*** Opening SUPPLIED ENTRIES ***
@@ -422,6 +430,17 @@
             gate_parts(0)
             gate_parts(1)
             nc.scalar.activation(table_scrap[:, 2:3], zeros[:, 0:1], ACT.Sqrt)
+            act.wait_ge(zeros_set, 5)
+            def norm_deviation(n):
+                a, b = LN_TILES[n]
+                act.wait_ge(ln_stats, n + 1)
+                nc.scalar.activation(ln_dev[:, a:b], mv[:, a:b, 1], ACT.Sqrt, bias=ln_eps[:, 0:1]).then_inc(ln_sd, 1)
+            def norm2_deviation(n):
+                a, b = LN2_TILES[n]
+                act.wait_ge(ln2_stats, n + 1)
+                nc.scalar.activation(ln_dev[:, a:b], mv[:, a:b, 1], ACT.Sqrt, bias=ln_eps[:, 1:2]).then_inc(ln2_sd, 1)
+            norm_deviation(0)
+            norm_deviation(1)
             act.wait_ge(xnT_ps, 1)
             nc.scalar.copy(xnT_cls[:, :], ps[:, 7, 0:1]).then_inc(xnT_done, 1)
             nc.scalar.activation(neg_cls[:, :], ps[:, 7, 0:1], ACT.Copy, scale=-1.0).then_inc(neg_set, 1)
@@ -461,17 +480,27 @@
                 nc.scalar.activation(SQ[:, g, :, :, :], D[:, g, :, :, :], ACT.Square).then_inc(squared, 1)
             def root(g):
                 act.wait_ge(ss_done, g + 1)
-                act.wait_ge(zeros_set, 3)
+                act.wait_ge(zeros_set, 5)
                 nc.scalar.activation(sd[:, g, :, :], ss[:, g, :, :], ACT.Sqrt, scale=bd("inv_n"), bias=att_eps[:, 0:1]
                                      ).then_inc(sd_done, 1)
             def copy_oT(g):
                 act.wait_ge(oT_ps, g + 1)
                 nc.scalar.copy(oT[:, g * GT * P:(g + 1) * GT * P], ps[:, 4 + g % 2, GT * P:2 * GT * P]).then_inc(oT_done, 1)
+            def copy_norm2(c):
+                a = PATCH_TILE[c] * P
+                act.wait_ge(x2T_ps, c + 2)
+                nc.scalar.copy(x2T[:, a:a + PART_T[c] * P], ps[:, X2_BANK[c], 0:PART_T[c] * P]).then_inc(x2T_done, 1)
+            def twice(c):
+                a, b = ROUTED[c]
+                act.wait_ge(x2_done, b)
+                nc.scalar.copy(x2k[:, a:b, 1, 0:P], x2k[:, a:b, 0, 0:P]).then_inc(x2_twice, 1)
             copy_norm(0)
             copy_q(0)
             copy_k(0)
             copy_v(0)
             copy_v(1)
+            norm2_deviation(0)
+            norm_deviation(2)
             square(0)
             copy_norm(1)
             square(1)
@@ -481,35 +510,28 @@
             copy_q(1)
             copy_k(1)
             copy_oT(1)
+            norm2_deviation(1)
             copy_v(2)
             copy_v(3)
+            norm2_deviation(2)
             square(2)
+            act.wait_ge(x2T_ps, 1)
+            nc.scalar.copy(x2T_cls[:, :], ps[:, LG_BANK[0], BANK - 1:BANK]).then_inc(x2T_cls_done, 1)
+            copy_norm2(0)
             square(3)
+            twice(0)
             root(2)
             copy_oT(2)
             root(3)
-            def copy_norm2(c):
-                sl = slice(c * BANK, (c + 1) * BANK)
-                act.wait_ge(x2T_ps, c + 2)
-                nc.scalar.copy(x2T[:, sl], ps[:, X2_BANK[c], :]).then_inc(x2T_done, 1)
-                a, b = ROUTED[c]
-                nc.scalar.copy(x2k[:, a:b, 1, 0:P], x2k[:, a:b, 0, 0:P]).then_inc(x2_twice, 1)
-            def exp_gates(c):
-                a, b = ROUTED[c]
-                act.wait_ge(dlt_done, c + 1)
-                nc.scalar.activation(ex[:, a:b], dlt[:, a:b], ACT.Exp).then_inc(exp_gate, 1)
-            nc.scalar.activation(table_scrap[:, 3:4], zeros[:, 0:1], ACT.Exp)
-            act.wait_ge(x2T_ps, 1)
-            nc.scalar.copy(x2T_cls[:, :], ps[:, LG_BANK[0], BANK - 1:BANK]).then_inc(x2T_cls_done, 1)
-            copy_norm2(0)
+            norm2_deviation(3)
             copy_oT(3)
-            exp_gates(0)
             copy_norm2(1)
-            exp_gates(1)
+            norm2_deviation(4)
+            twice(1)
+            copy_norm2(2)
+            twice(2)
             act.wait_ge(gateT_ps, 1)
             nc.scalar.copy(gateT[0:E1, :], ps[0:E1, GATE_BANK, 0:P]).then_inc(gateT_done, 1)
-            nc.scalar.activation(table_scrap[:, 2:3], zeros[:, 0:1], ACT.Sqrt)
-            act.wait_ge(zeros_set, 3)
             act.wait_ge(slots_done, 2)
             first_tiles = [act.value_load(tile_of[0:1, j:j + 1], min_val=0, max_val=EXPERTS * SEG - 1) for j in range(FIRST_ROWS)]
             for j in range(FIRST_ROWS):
*** Closing SUPPLIED ENTRIES ***
__PROBLEM DETAILS__
All records are to be written out exactly.

__ANSWER TO THIS PROBLEM__
@@ -422,6 +430,17 @@
             gate_parts(0)
             gate_parts(1)
             nc.scalar.activation(table_scrap[:, 2:3], zeros[:, 0:1], ACT.Sqrt)
+            act.wait_ge(zeros_set, 5)
+            def norm_deviation(n):
+                a, b = LN_TILES[n]
+                act.wait_ge(ln_stats, n + 1)
+                nc.scalar.activation(ln_dev[:, a:b], mv[:, a:b, 1], ACT.Sqrt, bias=ln_eps[:, 0:1]).then_inc(ln_sd, 1)
+            def norm2_deviation(n):
+                a, b = LN2_TILES[n]
+                act.wait_ge(ln2_stats, n + 1)
+                nc.scalar.activation(ln_dev[:, a:b], mv[:, a:b, 1], ACT.Sqrt, bias=ln_eps[:, 1:2]).then_inc(ln2_sd, 1)
+            norm_deviation(0)
+            norm_deviation(1)
             act.wait_ge(xnT_ps, 1)
             nc.scalar.copy(xnT_cls[:, :], ps[:, 7, 0:1]).then_inc(xnT_done, 1)
             nc.scalar.activation(neg_cls[:, :], ps[:, 7, 0:1], ACT.Copy, scale=-1.0).then_inc(neg_set, 1)
@@ -461,17 +480,27 @@
                 nc.scalar.activation(SQ[:, g, :, :, :], D[:, g, :, :, :], ACT.Square).then_inc(squared, 1)
             def root(g):
                 act.wait_ge(ss_done, g + 1)
-                act.wait_ge(zeros_set, 3)
+                act.wait_ge(zeros_set, 5)
                 nc.scalar.activation(sd[:, g, :, :], ss[:, g, :, :], ACT.Sqrt, scale=bd("inv_n"), bias=att_eps[:, 0:1]
                                      ).then_inc(sd_done, 1)
             def copy_oT(g):
                 act.wait_ge(oT_ps, g + 1)
                 nc.scalar.copy(oT[:, g * GT * P:(g + 1) * GT * P], ps[:, 4 + g % 2, GT * P:2 * GT * P]).then_inc(oT_done, 1)
+            def copy_norm2(c):
+                a = PATCH_TILE[c] * P
+                act.wait_ge(x2T_ps, c + 2)
+                nc.scalar.copy(x2T[:, a:a + PART_T[c] * P], ps[:, X2_BANK[c], 0:PART_T[c] * P]).then_inc(x2T_done, 1)
+            def twice(c):
+                a, b = ROUTED[c]
+                act.wait_ge(x2_done, b)
+                nc.scalar.copy(x2k[:, a:b, 1, 0:P], x2k[:, a:b, 0, 0:P]).then_inc(x2_twice, 1)
             copy_norm(0)
             copy_q(0)
             copy_k(0)
             copy_v(0)
             copy_v(1)
+            norm2_deviation(0)
+            norm_deviation(2)
             square(0)
             copy_norm(1)
             square(1)
@@ -481,35 +510,28 @@
             copy_q(1)
             copy_k(1)
             copy_oT(1)
+            norm2_deviation(1)
             copy_v(2)
             copy_v(3)
+            norm2_deviation(2)
             square(2)
+            act.wait_ge(x2T_ps, 1)
+            nc.scalar.copy(x2T_cls[:, :], ps[:, LG_BANK[0], BANK - 1:BANK]).then_inc(x2T_cls_done, 1)
+            copy_norm2(0)
             square(3)
+            twice(0)
             root(2)
             copy_oT(2)
             root(3)
-            def copy_norm2(c):
-                sl = slice(c * BANK, (c + 1) * BANK)
-                act.wait_ge(x2T_ps, c + 2)
-                nc.scalar.copy(x2T[:, sl], ps[:, X2_BANK[c], :]).then_inc(x2T_done, 1)
-                a, b = ROUTED[c]
-                nc.scalar.copy(x2k[:, a:b, 1, 0:P], x2k[:, a:b, 0, 0:P]).then_inc(x2_twice, 1)
-            def exp_gates(c):
-                a, b = ROUTED[c]
-                act.wait_ge(dlt_done, c + 1)
-                nc.scalar.activation(ex[:, a:b], dlt[:, a:b], ACT.Exp).then_inc(exp_gate, 1)
-            nc.scalar.activation(table_scrap[:, 3:4], zeros[:, 0:1], ACT.Exp)
-            act.wait_ge(x2T_ps, 1)
-            nc.scalar.copy(x2T_cls[:, :], ps[:, LG_BANK[0], BANK - 1:BANK]).then_inc(x2T_cls_done, 1)
-            copy_norm2(0)
+            norm2_deviation(3)
             copy_oT(3)
-            exp_gates(0)
             copy_norm2(1)
-            exp_gates(1)
+            norm2_deviation(4)
+            twice(1)
+            copy_norm2(2)
+            twice(2)
             act.wait_ge(gateT_ps, 1)
             nc.scalar.copy(gateT[0:E1, :], ps[0:E1, GATE_BANK, 0:P]).then_inc(gateT_done, 1)
-            nc.scalar.activation(table_scrap[:, 2:3], zeros[:, 0:1], ACT.Sqrt)
-            act.wait_ge(zeros_set, 3)
             act.wait_ge(slots_done, 2)
             first_tiles = [act.value_load(tile_of[0:1, j:j + 1], min_val=0, max_val=EXPERTS * SEG - 1) for j in range(FIRST_ROWS)]
             for j in range(FIRST_ROWS):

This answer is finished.